A.A. – I don’t know. A wish? Perhaps. I still remember how we used to greet the dawn at school and make a wish.. Perhaps I was doing it too.

  1. – Well, why not do it now? Let’s make a wish. What is your dream?

A.A. – My dream is to have time to do everything I want. I want the camp to be held without me. It’s hard to imagine but I think in about 2 years it won’t need me that much. The tourism training I had… I wish tourism were as widespread and advanced in Artsakh as it used to be.

  1. – And finally, we know you have a good taste in music. What would you prefer to hear right now?
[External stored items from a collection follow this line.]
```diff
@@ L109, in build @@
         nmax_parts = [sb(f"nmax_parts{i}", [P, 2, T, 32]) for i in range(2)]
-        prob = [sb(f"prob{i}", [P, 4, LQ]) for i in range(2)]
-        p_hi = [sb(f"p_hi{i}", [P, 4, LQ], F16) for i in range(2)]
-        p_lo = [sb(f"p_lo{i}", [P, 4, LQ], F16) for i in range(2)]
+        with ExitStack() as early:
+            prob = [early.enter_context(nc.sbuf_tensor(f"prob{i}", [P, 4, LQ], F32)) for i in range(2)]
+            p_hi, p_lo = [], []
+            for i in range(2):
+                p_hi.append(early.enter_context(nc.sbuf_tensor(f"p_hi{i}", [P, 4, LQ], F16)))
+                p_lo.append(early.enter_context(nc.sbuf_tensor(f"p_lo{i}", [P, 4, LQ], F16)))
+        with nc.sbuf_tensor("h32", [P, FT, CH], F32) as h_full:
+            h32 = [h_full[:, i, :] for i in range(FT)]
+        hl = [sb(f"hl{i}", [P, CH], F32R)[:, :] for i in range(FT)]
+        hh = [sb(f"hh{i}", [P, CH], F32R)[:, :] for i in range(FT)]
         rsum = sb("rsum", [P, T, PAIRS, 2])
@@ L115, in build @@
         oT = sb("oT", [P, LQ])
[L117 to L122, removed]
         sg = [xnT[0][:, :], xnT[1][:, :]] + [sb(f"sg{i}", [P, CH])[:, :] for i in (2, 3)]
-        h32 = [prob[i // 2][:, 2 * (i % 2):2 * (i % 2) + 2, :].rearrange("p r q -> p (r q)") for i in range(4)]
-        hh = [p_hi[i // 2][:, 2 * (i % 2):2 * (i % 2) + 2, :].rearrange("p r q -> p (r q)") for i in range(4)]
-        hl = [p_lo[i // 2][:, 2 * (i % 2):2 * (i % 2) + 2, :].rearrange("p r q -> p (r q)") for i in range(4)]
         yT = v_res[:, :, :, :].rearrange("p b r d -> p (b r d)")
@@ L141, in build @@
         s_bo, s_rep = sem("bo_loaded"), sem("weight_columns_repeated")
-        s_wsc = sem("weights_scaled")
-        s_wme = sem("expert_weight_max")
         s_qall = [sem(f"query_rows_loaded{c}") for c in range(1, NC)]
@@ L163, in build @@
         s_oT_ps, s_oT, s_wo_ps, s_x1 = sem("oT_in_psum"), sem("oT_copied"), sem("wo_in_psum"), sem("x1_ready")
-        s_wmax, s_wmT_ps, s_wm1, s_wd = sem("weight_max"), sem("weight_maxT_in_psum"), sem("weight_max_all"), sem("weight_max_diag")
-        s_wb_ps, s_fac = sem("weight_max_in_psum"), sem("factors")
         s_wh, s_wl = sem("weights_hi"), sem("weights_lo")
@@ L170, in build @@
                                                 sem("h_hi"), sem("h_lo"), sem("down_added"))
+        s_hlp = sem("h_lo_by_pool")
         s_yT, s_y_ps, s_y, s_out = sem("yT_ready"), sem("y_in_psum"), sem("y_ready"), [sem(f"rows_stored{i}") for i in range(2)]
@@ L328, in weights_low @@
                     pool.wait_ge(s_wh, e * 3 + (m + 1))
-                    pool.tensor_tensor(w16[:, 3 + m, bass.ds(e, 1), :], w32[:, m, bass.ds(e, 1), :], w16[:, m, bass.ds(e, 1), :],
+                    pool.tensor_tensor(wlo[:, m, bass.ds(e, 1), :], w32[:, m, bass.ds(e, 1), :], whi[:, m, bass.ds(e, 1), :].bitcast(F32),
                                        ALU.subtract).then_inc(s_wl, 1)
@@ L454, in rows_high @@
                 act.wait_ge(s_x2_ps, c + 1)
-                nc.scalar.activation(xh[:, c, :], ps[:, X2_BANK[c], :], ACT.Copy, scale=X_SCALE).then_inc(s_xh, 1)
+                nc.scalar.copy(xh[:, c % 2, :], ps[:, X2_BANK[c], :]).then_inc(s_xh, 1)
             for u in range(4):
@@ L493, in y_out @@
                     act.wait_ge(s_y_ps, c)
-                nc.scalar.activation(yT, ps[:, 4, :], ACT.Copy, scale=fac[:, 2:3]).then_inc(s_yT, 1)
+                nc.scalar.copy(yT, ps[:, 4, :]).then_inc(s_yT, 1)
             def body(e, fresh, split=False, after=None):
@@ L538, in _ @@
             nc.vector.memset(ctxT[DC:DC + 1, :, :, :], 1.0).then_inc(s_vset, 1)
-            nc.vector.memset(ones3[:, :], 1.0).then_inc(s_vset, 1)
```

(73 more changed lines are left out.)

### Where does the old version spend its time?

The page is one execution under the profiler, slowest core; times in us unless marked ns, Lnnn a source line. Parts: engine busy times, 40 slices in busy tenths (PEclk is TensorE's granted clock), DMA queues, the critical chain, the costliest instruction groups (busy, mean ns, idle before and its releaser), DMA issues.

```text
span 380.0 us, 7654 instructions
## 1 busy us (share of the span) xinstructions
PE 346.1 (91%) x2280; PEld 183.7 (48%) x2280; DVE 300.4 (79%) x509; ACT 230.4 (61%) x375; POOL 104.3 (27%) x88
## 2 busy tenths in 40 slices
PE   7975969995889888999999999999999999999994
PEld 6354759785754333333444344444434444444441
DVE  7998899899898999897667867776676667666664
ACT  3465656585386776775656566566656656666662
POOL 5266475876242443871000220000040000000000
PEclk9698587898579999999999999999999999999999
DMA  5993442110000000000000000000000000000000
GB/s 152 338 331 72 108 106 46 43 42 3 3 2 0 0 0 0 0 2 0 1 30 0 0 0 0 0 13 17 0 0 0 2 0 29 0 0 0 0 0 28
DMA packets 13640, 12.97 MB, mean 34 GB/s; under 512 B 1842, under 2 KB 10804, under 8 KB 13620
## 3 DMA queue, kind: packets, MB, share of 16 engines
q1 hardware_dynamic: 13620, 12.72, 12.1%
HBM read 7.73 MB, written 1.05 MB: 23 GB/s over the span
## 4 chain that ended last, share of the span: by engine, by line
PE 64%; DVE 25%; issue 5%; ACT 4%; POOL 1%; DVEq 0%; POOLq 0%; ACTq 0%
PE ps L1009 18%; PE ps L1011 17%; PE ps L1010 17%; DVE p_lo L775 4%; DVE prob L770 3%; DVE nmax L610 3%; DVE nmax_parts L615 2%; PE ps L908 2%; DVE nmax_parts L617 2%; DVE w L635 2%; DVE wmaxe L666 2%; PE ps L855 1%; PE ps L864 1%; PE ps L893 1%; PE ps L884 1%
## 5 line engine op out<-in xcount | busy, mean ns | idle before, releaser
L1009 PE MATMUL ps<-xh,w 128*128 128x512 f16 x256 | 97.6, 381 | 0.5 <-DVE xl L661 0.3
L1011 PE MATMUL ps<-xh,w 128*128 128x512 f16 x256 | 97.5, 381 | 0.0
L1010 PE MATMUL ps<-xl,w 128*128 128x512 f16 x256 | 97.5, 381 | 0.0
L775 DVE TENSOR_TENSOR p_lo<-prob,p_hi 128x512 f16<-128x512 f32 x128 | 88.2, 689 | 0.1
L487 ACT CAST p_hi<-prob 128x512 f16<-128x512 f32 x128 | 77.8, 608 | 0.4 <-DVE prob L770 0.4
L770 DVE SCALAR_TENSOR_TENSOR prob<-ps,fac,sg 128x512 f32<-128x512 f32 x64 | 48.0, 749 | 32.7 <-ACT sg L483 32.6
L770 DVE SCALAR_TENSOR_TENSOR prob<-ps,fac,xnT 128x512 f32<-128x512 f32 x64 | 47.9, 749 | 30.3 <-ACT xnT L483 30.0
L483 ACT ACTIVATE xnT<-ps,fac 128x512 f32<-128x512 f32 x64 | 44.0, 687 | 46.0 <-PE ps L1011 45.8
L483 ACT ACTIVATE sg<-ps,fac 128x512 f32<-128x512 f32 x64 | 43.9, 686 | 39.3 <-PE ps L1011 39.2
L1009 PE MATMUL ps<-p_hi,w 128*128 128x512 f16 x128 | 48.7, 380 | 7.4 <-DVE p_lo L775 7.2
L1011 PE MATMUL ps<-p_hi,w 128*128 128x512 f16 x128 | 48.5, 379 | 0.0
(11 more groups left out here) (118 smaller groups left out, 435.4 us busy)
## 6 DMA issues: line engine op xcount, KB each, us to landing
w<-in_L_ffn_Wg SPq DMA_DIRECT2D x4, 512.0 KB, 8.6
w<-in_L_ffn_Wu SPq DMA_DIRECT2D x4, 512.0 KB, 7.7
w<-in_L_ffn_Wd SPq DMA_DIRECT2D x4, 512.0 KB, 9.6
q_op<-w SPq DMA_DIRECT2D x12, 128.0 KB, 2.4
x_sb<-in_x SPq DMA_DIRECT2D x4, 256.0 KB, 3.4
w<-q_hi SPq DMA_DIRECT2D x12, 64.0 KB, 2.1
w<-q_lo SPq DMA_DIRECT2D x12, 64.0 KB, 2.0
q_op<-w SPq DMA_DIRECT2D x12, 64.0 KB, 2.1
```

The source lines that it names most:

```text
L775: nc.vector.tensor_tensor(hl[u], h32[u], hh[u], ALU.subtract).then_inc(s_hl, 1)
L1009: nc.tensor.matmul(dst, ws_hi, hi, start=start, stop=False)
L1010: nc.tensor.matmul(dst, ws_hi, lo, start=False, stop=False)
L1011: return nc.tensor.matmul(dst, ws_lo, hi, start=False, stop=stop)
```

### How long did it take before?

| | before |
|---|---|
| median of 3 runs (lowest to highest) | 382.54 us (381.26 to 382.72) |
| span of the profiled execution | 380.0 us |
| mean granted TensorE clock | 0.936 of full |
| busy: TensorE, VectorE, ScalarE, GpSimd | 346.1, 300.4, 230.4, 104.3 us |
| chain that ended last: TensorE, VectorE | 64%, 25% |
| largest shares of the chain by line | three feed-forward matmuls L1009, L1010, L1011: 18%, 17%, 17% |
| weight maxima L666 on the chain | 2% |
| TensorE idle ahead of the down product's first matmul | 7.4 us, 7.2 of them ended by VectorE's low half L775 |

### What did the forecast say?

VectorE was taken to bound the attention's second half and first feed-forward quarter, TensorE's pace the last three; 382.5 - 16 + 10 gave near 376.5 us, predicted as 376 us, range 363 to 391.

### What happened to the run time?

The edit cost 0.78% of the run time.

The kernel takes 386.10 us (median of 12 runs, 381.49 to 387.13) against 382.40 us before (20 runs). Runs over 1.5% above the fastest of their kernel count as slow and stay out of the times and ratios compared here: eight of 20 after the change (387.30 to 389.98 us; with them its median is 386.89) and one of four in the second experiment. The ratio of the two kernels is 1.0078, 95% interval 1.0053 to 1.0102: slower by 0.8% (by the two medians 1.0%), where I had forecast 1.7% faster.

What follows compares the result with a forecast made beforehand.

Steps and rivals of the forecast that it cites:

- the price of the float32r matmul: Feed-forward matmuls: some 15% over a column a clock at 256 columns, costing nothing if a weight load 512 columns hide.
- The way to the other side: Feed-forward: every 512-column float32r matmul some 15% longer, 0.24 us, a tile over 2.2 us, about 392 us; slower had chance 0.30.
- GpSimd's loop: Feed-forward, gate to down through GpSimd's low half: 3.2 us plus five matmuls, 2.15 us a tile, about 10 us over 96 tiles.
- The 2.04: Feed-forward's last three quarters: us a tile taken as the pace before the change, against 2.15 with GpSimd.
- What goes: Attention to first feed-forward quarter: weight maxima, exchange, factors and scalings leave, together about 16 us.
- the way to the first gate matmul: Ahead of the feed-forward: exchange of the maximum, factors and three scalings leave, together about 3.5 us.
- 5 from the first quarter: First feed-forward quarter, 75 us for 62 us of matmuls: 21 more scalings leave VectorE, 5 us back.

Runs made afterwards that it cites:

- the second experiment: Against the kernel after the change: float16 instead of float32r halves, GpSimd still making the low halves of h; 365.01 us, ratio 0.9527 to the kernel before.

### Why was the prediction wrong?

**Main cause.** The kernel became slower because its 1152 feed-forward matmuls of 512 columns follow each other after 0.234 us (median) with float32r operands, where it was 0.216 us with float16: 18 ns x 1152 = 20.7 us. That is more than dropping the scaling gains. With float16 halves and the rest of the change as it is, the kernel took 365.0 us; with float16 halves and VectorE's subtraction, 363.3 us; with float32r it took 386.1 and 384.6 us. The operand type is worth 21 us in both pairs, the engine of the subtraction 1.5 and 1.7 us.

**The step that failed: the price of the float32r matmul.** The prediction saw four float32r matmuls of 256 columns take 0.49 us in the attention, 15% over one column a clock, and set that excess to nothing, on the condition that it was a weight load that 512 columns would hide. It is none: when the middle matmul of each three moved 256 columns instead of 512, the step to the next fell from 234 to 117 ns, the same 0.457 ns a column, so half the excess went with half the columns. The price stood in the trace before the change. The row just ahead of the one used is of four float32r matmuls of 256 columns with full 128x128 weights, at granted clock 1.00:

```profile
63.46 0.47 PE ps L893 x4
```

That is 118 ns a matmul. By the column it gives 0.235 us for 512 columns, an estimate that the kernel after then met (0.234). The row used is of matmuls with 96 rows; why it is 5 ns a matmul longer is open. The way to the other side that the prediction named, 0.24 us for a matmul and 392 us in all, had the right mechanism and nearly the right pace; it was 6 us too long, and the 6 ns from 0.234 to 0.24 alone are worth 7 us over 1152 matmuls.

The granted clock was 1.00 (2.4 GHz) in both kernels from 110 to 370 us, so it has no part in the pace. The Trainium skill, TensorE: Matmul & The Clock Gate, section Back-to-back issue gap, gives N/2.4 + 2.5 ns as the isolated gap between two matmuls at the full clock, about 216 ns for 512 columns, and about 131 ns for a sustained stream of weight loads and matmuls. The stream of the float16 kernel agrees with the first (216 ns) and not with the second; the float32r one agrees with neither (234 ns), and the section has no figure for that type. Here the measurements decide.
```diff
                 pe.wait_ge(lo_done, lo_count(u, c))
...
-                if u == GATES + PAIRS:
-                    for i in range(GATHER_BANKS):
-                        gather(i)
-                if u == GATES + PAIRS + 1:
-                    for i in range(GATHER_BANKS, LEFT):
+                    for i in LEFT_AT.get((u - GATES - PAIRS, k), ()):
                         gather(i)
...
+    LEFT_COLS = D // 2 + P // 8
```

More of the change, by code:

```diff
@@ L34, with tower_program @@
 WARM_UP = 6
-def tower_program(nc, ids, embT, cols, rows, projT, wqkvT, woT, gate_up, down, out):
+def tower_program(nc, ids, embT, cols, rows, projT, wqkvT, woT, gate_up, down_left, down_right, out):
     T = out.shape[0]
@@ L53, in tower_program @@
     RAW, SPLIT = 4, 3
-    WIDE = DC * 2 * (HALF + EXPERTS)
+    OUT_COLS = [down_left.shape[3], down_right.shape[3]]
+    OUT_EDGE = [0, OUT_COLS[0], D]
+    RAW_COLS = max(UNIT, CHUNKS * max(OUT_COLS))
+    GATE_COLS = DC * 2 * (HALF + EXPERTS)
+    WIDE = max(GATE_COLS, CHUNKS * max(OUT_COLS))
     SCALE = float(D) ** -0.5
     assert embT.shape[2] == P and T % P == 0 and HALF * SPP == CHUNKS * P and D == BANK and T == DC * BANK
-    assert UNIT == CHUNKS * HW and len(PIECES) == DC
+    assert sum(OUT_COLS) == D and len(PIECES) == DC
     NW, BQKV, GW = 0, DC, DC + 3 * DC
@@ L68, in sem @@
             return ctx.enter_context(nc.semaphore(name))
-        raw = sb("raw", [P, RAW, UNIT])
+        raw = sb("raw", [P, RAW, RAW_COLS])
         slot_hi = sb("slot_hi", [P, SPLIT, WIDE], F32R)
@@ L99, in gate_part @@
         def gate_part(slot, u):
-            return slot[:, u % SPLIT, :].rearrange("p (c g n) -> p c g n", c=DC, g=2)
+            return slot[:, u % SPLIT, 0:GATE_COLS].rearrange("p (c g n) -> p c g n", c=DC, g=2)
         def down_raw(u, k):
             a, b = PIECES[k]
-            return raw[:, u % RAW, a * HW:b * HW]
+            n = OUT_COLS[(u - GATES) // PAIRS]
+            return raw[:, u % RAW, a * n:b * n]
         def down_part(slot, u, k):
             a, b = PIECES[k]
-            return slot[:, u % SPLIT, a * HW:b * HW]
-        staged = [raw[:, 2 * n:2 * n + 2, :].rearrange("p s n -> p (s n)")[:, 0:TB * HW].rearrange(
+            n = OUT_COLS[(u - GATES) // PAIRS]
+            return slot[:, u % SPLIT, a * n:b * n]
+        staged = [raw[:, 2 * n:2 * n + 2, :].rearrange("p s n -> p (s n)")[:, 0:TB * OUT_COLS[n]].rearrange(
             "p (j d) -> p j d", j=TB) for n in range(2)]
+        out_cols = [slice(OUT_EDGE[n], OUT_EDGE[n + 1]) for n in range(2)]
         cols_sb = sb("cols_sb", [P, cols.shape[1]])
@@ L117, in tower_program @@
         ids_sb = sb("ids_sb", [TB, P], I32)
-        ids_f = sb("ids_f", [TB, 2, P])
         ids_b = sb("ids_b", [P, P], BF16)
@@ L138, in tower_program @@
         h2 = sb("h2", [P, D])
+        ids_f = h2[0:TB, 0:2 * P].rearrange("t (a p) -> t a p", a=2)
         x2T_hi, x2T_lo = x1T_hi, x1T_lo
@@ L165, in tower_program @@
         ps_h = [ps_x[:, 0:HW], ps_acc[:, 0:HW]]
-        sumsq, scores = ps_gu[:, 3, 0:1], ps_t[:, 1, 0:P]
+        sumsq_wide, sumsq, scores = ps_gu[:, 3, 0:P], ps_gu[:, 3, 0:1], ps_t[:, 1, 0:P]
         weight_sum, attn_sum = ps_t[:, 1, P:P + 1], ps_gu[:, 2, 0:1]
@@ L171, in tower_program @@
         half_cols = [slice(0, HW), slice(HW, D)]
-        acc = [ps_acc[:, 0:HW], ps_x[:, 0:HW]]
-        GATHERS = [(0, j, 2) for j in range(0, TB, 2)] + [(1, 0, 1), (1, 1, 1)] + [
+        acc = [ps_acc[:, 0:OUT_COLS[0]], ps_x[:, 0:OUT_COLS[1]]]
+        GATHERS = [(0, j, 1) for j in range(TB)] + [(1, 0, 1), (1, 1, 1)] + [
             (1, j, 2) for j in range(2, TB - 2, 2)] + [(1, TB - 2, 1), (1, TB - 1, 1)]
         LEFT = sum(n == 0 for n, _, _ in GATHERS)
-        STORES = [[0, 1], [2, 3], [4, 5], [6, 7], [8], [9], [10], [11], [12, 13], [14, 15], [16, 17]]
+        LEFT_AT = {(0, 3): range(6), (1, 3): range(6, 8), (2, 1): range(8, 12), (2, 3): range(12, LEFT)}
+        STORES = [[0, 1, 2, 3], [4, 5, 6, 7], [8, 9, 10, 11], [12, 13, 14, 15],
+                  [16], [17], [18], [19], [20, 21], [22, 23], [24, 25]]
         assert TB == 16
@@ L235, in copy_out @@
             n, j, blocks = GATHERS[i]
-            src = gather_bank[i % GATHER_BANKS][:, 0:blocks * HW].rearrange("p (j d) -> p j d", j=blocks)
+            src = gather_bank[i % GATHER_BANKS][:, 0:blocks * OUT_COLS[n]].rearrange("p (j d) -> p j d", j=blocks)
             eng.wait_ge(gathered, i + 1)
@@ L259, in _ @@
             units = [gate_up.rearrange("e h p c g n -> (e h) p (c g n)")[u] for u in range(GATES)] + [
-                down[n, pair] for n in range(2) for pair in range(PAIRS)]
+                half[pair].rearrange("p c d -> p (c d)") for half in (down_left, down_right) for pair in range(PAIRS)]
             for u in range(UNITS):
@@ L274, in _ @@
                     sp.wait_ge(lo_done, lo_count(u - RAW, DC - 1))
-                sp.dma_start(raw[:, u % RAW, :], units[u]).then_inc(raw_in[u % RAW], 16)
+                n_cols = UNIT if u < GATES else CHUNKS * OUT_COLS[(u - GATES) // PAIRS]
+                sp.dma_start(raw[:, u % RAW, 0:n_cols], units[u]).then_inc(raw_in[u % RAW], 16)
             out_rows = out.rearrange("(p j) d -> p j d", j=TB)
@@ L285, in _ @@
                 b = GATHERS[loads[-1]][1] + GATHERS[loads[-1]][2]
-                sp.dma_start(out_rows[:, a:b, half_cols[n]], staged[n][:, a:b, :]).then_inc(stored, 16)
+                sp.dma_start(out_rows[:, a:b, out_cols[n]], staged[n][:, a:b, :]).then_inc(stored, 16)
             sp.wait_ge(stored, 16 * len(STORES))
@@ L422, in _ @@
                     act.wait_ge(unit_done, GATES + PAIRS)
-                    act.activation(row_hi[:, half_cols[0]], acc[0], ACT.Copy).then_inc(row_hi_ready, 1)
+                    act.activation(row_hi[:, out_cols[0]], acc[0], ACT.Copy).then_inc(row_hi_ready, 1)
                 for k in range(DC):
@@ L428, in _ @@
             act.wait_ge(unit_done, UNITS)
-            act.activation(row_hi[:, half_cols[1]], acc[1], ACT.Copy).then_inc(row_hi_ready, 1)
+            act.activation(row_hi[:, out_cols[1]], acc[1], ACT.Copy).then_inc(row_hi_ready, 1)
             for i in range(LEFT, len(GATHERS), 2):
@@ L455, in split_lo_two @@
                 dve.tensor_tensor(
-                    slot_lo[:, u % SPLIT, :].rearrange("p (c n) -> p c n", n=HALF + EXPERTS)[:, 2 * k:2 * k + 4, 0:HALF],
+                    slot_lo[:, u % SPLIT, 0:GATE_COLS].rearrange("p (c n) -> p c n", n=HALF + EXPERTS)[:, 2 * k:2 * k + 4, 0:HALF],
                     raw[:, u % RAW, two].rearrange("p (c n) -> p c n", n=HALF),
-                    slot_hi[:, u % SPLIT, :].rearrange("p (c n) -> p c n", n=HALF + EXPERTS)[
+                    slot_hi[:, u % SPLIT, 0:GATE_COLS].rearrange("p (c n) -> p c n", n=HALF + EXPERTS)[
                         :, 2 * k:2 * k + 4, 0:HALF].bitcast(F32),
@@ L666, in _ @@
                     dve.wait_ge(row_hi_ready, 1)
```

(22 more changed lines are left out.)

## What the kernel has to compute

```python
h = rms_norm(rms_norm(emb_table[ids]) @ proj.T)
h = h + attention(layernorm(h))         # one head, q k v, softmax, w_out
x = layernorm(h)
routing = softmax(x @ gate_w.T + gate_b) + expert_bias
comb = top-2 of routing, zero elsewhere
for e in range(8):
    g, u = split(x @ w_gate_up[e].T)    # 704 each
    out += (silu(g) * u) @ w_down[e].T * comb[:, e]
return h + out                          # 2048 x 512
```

A.A. – Thanks for appreciating my musical taste. Actually, music plays a huge role in my life. I have a big collection. I like all kinds of music.. good music. I am glad my children appreciate music too.. in the way I wish they did. That’s a good question. What music would I turn on now? I have driven to this place twice this month and the radio was playing UMA2URMAN’s “To say goodbye”. It would sound very nice. It would suit. Would be in harmony with the moment.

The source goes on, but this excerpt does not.